▶ [Task requirements]
From the first line of the entries below to the line with "### What does the change do?", give each line again exactly.

-.-.-

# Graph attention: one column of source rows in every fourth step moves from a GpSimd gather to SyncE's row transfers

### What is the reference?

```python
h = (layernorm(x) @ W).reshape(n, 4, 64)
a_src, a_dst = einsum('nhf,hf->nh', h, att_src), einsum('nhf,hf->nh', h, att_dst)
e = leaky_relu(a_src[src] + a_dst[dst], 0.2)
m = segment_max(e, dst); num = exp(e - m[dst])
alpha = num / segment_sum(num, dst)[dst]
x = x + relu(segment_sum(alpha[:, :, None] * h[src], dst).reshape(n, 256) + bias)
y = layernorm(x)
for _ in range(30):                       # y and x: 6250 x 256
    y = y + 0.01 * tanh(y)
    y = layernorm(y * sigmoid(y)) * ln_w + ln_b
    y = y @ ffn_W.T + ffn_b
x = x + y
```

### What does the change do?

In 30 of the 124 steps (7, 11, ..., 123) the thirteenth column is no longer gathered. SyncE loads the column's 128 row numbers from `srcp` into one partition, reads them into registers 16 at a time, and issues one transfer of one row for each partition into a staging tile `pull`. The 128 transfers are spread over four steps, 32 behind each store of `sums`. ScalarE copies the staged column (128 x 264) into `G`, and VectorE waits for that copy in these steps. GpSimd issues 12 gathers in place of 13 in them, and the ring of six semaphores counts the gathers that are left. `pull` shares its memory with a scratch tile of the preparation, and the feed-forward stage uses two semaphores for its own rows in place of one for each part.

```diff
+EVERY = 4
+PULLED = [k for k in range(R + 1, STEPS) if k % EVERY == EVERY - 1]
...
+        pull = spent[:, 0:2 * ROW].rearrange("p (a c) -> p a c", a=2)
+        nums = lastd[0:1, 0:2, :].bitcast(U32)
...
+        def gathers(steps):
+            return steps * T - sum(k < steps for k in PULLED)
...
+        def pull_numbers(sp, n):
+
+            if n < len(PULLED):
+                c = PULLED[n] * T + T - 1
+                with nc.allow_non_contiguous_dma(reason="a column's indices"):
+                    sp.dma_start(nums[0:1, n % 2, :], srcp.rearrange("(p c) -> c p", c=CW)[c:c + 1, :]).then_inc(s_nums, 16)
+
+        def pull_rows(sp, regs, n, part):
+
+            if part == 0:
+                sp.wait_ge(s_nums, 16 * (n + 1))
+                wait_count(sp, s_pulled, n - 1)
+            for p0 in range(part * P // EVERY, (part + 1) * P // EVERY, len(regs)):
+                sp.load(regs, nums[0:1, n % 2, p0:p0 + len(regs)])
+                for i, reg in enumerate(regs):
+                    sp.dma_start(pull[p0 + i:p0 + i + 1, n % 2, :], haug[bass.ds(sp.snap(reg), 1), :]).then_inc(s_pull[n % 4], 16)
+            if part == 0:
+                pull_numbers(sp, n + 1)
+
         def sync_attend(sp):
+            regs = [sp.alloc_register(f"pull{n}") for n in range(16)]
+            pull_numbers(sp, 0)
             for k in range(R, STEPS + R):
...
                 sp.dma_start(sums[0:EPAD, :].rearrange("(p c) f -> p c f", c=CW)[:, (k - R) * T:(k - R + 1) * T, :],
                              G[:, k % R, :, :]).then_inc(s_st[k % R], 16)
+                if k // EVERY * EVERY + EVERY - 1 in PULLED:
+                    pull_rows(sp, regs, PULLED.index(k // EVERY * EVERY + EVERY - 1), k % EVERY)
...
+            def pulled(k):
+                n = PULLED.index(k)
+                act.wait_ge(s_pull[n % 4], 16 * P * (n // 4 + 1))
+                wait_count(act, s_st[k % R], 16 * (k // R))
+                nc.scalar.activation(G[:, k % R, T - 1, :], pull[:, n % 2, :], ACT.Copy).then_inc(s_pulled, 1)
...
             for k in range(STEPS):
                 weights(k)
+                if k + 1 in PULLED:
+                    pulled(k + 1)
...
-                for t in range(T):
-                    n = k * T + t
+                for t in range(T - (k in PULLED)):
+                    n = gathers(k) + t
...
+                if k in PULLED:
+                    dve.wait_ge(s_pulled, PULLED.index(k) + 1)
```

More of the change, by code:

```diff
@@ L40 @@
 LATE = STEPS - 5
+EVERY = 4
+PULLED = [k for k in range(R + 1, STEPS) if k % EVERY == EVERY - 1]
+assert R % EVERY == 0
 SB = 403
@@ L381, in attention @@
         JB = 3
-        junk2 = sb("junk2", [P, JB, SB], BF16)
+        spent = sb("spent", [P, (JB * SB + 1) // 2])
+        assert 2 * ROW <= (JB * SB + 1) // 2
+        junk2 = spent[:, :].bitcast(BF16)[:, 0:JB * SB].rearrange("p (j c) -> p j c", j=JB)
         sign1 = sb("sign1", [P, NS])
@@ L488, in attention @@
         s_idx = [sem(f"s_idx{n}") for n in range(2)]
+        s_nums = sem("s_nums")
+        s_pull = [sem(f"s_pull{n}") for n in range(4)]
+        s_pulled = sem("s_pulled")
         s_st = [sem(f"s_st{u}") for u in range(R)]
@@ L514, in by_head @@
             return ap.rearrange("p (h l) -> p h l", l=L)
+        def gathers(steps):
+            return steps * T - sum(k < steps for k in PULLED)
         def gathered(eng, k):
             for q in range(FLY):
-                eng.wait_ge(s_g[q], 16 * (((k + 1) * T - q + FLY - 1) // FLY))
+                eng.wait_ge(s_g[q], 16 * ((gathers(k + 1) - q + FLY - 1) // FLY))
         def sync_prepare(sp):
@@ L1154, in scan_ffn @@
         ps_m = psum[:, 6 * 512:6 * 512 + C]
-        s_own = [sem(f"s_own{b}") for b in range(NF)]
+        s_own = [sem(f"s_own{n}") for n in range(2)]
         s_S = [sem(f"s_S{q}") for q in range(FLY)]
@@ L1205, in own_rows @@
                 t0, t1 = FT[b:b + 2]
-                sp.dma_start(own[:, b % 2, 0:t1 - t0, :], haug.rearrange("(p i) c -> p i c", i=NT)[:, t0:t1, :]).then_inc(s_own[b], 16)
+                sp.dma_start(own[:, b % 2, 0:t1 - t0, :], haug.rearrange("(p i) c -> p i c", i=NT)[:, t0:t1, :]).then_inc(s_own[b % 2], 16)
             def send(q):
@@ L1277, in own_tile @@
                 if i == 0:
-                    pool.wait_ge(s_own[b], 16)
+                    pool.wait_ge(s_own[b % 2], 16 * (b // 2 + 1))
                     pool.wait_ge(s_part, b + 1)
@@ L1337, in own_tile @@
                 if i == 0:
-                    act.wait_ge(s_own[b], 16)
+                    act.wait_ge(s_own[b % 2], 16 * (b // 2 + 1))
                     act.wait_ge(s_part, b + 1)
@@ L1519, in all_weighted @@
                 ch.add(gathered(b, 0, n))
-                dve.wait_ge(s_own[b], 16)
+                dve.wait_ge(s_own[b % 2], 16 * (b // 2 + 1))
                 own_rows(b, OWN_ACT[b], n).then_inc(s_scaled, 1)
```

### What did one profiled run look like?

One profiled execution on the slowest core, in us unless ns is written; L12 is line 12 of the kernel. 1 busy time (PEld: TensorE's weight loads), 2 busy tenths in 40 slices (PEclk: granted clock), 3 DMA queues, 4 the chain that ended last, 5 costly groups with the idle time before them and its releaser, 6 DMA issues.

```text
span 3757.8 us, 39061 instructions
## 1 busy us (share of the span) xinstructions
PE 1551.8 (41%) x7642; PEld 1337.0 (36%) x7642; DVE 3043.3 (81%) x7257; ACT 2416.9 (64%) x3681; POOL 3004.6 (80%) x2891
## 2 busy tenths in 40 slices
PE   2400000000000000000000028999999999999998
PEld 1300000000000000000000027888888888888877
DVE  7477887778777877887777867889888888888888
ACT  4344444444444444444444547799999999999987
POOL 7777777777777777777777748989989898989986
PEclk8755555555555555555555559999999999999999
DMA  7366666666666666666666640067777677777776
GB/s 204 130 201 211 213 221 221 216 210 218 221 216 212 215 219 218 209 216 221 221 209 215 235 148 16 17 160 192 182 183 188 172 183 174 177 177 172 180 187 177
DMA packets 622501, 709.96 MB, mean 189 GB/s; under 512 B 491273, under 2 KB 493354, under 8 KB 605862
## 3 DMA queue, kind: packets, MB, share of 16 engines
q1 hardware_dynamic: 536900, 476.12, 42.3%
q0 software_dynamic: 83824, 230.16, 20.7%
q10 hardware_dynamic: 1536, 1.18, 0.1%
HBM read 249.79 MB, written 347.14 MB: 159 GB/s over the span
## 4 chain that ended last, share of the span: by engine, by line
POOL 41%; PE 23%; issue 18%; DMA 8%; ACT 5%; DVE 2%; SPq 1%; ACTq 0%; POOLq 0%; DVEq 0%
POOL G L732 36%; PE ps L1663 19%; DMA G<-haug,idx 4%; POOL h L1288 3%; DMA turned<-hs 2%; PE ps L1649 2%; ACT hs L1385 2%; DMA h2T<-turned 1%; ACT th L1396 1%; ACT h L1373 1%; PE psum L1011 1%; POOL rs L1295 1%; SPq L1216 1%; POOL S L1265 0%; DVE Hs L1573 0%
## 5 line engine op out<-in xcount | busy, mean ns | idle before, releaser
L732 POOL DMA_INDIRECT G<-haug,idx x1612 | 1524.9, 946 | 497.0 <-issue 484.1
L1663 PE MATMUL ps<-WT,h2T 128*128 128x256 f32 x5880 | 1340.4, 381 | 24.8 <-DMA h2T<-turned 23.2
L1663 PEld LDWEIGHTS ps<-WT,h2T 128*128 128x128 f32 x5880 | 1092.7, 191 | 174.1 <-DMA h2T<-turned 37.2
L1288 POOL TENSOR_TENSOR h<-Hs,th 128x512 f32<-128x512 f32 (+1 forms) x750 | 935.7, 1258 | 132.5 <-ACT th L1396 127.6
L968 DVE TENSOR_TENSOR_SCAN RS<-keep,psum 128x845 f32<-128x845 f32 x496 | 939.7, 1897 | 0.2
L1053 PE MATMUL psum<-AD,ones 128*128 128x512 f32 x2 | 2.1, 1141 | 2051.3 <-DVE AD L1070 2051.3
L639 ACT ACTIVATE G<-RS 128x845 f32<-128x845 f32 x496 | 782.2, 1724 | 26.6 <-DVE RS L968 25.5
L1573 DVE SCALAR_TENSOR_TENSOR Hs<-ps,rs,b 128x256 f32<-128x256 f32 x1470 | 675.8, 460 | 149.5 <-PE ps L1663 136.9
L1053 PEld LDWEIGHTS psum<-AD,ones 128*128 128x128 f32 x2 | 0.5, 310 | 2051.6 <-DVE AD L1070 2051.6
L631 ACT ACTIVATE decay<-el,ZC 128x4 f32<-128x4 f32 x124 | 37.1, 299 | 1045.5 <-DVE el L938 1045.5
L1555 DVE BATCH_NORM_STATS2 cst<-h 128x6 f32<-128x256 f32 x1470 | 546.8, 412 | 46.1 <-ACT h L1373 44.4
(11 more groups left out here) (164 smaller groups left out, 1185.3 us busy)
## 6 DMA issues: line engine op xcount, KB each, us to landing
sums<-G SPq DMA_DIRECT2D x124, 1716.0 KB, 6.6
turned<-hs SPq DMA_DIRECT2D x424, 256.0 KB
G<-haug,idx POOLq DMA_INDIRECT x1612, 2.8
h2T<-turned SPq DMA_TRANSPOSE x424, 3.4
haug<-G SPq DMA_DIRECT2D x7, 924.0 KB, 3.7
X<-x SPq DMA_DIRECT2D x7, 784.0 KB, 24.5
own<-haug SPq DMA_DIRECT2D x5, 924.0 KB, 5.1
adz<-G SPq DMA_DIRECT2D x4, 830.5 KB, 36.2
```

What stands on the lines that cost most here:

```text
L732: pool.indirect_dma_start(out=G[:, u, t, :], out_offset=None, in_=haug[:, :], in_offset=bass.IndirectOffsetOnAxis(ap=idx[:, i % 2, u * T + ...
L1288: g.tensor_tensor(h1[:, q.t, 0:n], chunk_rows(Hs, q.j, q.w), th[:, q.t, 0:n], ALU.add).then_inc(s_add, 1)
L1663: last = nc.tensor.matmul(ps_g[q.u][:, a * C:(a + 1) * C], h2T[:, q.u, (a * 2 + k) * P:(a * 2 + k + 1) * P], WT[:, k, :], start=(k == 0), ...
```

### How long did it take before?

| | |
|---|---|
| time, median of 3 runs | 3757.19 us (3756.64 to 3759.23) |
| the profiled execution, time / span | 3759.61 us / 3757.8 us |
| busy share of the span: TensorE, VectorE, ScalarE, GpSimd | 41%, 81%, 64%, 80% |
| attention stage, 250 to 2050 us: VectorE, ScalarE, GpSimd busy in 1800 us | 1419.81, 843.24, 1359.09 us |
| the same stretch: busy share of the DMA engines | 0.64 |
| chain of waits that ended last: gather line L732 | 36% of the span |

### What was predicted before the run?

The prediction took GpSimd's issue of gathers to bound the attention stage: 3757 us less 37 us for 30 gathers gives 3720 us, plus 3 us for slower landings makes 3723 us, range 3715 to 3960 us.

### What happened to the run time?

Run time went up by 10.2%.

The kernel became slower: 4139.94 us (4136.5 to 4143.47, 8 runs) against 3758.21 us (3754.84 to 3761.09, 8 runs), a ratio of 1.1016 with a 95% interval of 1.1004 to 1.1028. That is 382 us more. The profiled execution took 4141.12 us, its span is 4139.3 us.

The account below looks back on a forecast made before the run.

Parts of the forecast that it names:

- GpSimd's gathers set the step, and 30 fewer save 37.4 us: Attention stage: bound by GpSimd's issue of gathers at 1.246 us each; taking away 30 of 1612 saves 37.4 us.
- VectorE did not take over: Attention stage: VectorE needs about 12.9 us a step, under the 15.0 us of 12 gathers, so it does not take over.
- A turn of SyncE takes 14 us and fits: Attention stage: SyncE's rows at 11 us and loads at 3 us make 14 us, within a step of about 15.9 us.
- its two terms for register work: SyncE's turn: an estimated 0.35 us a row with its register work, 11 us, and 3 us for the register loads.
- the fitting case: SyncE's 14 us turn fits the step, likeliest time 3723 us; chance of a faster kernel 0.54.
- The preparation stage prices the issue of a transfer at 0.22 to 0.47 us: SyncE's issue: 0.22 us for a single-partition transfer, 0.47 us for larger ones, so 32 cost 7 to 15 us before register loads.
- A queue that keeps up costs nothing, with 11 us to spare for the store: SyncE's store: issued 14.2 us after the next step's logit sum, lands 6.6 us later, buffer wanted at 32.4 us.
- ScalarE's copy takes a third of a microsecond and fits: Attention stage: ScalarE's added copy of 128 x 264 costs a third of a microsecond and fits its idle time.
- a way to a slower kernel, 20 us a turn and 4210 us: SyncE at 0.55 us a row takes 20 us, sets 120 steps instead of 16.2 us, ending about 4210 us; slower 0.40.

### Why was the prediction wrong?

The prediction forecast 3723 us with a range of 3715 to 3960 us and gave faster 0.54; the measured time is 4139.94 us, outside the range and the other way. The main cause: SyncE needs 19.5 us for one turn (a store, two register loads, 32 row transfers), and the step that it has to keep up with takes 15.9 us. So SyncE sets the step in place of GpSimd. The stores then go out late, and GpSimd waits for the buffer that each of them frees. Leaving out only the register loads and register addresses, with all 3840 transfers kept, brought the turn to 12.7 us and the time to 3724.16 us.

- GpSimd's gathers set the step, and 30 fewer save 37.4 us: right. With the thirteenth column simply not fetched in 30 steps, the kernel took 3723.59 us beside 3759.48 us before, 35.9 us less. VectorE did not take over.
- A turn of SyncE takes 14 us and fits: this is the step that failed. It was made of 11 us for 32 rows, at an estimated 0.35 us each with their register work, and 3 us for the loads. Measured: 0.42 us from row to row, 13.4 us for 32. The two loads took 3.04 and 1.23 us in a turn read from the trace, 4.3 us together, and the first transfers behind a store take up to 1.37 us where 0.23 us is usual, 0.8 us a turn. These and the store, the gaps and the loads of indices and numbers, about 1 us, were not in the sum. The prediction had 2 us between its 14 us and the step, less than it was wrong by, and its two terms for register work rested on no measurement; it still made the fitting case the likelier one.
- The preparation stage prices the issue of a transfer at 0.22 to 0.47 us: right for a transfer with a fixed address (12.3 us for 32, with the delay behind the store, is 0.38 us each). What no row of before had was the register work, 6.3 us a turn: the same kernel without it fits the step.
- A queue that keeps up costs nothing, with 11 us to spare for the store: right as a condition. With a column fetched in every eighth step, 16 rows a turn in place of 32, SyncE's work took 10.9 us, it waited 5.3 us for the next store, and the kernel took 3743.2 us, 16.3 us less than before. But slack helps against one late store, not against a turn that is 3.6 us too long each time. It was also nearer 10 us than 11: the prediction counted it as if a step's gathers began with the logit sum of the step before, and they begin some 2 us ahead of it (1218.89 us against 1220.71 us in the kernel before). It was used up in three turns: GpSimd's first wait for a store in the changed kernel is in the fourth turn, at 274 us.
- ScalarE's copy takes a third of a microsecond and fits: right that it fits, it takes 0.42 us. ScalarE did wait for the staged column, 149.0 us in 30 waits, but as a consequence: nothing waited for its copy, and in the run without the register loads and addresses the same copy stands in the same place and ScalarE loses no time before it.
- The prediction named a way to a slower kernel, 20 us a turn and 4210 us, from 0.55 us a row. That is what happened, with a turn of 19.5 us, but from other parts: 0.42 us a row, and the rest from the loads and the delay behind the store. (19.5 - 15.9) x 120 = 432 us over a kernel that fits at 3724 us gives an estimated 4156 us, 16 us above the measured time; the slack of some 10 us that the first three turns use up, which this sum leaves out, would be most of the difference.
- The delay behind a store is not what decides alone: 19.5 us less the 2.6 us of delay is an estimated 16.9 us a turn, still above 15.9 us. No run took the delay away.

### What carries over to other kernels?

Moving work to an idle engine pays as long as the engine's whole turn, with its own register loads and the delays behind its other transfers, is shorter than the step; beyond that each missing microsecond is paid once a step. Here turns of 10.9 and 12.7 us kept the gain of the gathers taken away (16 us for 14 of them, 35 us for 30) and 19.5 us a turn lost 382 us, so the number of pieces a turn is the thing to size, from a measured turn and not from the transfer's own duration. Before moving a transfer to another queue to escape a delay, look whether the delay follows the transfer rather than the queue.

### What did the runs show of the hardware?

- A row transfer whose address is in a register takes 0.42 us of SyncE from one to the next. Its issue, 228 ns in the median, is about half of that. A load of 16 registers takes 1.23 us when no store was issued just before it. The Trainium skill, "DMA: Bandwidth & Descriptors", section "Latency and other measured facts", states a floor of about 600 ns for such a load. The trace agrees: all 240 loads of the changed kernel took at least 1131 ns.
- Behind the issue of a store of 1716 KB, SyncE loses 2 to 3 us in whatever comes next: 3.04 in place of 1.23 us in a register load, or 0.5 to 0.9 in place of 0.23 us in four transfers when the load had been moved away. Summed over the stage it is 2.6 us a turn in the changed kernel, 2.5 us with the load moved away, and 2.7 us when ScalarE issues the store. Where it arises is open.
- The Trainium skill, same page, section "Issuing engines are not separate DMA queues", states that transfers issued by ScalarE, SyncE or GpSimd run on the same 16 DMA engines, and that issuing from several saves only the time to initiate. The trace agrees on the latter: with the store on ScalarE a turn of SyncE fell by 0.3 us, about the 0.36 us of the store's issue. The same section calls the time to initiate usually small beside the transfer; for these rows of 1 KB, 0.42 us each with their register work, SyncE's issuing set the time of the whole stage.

-.-.-

▶ [Answer box]
# Graph attention: one column of source rows in every fourth step moves from a GpSimd gather to SyncE's row transfers

### What is the reference?

```python
h = (layernorm(x) @ W).reshape(n, 4, 64)
a_src, a_dst = einsum('nhf,hf->nh', h, att_src), einsum('nhf,hf->nh', h, att_dst)
e = leaky_relu(a_src[src] + a_dst[dst], 0.2)
m = segment_max(e, dst); num = exp(e - m[dst])
alpha = num / segment_sum(num, dst)[dst]
x = x + relu(segment_sum(alpha[:, :, None] * h[src], dst).reshape(n, 256) + bias)
y = layernorm(x)
for _ in range(30):                       # y and x: 6250 x 256
    y = y + 0.01 * tanh(y)
    y = layernorm(y * sigmoid(y)) * ln_w + ln_b
    y = y @ ffn_W.T + ffn_b
x = x + y
```

### What does the change do?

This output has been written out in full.